Multiscale modeling diagram for Olivine.

Background Information

Impact cratering occurs in three stages -- contact and compression, excavation, and modification[1]. The contact and compression stage begins when the projectile makes contact with the surface of the target, which can occur at velocities anywhere between 11.2 and 72.8 km/s on Earth. The projectile pushes target material out of its path as it is slowed by the material's resistance. The target material is strongly compressed creating shockwaves that propagate away from the impact zone at a large fractin of the projectile velocity. Pressures generated during this early stage of impact cratering reach hundreds of GPa's, so both projectile and target materials may mel or vaporize upon unloading, at which point the contact and compression stage concludes and the excavation stage begins. During the excavation stage, the target material unloads, creating a rarefaction wave that begins to move the material, initiating the excavation that opens a crater several times the diameter of the projectile.

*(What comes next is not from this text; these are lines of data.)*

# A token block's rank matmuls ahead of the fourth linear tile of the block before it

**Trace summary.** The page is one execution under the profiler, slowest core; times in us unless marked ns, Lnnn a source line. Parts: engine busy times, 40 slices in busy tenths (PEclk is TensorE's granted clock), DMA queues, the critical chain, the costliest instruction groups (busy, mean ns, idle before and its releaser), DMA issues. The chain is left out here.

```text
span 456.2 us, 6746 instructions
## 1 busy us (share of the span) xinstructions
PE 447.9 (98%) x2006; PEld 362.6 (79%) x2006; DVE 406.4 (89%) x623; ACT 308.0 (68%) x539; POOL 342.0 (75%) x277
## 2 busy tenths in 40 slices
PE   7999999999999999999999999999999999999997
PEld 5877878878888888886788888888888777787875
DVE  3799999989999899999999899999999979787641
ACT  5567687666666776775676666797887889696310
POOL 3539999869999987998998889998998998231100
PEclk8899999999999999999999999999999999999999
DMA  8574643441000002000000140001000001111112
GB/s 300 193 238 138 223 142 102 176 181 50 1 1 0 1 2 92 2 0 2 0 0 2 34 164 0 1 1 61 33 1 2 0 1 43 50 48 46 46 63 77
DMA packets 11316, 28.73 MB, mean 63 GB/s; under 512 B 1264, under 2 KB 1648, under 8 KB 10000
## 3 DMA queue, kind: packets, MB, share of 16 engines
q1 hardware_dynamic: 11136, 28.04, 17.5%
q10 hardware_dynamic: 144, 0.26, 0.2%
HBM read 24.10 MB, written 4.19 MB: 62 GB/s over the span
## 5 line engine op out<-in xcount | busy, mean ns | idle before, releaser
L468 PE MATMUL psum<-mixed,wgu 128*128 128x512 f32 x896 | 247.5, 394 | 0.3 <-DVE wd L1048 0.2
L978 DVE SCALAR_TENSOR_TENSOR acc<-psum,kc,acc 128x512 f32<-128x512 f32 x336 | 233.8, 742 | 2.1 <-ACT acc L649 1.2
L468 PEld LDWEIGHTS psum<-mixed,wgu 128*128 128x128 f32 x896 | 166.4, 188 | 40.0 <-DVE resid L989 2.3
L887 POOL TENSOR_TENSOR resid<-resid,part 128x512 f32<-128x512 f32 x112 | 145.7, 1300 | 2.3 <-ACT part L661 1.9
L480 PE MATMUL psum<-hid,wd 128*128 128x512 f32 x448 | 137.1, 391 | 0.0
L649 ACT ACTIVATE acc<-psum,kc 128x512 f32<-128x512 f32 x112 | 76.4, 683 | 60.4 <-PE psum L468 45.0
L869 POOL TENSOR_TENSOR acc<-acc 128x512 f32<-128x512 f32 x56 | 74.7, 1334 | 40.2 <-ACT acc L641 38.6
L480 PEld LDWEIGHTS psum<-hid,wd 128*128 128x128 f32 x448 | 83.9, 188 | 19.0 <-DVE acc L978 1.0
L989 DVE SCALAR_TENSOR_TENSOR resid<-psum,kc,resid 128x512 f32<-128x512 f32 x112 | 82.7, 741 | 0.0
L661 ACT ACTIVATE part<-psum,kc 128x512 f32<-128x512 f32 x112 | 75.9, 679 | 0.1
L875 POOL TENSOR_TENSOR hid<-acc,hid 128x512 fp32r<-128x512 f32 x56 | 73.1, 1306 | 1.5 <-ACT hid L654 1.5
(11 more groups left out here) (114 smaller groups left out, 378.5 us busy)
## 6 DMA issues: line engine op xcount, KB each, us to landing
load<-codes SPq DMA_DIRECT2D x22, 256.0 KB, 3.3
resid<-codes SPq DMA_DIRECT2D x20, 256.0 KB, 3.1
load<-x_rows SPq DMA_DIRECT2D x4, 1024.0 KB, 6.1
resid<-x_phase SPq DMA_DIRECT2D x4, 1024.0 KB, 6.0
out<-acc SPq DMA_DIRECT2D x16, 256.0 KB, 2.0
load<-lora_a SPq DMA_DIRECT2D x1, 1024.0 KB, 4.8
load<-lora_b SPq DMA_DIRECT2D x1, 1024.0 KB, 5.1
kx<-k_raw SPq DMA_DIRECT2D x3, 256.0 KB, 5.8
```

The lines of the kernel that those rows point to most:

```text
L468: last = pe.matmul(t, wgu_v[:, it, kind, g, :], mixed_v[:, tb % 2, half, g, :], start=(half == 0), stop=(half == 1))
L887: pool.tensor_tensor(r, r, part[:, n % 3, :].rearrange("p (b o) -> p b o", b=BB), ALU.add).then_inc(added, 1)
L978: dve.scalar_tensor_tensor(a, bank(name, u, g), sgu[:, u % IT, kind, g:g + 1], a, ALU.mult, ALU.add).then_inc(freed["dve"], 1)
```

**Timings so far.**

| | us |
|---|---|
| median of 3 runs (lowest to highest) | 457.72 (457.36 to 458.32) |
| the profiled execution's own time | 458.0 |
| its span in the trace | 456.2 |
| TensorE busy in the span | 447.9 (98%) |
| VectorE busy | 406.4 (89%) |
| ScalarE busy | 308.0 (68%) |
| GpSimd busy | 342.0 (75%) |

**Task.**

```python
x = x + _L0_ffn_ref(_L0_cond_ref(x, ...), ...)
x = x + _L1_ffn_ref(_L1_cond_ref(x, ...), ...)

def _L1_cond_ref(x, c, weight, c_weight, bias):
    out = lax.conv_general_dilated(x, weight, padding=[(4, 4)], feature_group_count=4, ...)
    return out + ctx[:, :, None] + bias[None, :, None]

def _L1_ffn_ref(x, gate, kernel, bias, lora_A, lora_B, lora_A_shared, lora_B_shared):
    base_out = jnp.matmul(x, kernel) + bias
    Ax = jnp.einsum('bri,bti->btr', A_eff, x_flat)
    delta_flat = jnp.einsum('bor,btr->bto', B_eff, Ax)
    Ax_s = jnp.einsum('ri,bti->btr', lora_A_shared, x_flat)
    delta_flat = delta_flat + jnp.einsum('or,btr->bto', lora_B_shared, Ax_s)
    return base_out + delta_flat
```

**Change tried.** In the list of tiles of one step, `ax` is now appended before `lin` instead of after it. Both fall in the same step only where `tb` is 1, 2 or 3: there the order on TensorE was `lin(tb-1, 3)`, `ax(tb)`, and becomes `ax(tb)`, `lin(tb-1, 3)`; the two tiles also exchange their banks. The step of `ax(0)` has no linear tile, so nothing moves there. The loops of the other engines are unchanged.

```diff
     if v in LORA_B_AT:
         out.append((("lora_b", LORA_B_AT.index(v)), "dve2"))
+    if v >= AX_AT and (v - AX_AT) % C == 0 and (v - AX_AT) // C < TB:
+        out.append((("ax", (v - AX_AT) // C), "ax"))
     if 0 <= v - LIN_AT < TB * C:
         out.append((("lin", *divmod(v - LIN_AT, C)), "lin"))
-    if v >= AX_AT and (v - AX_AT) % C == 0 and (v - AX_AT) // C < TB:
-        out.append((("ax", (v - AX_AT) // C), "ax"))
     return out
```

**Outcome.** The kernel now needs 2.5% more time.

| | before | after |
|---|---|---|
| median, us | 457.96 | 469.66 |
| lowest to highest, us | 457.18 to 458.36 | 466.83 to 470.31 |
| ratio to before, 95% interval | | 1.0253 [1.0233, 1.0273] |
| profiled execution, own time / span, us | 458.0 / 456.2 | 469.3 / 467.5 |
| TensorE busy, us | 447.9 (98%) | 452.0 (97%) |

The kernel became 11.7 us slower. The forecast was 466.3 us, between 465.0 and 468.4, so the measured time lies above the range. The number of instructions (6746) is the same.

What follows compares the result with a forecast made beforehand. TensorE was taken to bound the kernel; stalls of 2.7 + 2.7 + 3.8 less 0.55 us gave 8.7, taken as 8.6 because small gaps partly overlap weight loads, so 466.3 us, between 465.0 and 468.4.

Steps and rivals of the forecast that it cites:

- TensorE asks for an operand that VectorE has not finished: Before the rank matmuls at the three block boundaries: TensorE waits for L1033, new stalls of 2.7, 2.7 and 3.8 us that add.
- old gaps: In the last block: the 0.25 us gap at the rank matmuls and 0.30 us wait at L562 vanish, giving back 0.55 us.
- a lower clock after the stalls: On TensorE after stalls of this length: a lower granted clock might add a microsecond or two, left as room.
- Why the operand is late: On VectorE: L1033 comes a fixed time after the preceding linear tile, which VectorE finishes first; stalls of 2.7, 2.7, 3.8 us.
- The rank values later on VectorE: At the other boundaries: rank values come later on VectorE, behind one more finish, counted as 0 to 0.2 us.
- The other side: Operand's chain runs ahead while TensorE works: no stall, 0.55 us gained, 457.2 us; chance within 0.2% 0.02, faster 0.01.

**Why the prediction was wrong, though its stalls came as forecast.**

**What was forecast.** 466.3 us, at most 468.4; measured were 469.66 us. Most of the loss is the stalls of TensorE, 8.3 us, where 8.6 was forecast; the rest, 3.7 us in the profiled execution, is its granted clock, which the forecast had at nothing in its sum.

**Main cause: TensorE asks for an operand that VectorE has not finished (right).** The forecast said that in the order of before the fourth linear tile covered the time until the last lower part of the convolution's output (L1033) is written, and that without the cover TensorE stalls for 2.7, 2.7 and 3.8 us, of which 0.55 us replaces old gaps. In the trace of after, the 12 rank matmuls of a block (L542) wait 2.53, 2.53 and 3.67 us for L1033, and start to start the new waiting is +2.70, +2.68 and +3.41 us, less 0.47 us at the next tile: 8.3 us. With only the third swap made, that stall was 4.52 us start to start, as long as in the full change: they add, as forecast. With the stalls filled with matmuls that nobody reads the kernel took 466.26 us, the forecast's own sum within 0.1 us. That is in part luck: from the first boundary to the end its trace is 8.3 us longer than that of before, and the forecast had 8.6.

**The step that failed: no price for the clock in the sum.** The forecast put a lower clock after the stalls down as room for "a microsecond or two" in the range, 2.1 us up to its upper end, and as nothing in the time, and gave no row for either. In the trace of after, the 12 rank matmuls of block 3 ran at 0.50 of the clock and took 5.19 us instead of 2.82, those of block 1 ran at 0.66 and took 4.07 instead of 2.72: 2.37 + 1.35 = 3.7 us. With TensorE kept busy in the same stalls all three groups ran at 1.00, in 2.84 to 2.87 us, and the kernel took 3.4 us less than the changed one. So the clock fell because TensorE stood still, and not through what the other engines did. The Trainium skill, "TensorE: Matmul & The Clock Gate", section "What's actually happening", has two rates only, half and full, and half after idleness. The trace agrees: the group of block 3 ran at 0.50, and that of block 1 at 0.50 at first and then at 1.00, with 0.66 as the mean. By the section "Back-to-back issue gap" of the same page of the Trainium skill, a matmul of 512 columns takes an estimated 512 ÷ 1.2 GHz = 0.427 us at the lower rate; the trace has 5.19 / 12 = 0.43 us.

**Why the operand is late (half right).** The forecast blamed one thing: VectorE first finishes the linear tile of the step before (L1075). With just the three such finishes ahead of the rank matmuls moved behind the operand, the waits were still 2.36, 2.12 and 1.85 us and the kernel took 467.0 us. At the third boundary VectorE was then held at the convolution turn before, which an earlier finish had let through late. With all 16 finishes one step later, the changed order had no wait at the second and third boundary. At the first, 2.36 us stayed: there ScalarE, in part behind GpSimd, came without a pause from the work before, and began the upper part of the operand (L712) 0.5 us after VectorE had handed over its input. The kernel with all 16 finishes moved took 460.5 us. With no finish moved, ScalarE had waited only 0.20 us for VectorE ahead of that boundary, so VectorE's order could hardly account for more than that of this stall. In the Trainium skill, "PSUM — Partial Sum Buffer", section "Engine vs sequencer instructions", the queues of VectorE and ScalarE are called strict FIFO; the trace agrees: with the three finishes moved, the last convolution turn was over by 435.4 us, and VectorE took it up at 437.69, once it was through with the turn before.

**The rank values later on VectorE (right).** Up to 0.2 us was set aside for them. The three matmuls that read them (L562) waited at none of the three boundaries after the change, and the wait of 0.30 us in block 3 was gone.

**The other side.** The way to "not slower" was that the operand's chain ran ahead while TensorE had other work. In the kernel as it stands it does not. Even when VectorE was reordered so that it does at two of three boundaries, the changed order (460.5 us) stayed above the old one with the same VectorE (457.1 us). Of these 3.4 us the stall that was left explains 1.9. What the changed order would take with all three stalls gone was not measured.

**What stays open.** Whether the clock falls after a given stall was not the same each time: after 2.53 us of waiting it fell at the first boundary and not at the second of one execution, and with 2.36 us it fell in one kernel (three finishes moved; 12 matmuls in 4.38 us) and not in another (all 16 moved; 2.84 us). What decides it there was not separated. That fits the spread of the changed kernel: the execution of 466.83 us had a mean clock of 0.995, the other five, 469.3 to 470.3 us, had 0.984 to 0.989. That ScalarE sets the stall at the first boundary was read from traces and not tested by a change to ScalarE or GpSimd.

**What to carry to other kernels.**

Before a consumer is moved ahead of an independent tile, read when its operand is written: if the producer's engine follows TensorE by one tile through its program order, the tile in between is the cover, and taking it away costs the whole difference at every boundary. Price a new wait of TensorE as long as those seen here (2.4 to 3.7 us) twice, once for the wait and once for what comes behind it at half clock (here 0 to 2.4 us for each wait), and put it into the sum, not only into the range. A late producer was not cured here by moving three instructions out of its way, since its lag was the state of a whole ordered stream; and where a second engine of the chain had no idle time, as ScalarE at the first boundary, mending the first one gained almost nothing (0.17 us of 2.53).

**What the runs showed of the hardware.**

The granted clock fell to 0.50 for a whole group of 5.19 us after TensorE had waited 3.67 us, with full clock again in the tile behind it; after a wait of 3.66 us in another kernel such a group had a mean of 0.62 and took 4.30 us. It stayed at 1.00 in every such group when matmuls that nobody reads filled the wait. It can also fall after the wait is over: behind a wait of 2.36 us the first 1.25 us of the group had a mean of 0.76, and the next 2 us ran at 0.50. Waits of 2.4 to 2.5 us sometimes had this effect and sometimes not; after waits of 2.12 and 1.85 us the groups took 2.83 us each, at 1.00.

Once the crater has been fully excavated, so begins the modification stage, in which loose debris slides down the crater walls and pools at the bottom.

Atomistics

Atomic scale calculations can be performed to determine the elastic modulus and the dependence of bond mobility on strain rate can be determined.

Microscale

Material in the compressed region will be exposed to very high temperatures, which will cause olivine to become ductile and dislocation density will become the driving force for crack growth as a result of the forces of the impact and subsequent shockwave.

Mesoscale

Material near the region of impact will be subjected to a very rapid compression followed by unloading that causes a phase change in the form of melting and subsequent recrystallization.

Macroscale

Finite element analysis of the model can be performed to analyze the consequences of a meteoric impact such as crater diameter and depth.

References

  1. H.J. Melosh, "Impact Cratering: A Geologic Process", Oxford University Press, New York, NY, 1989.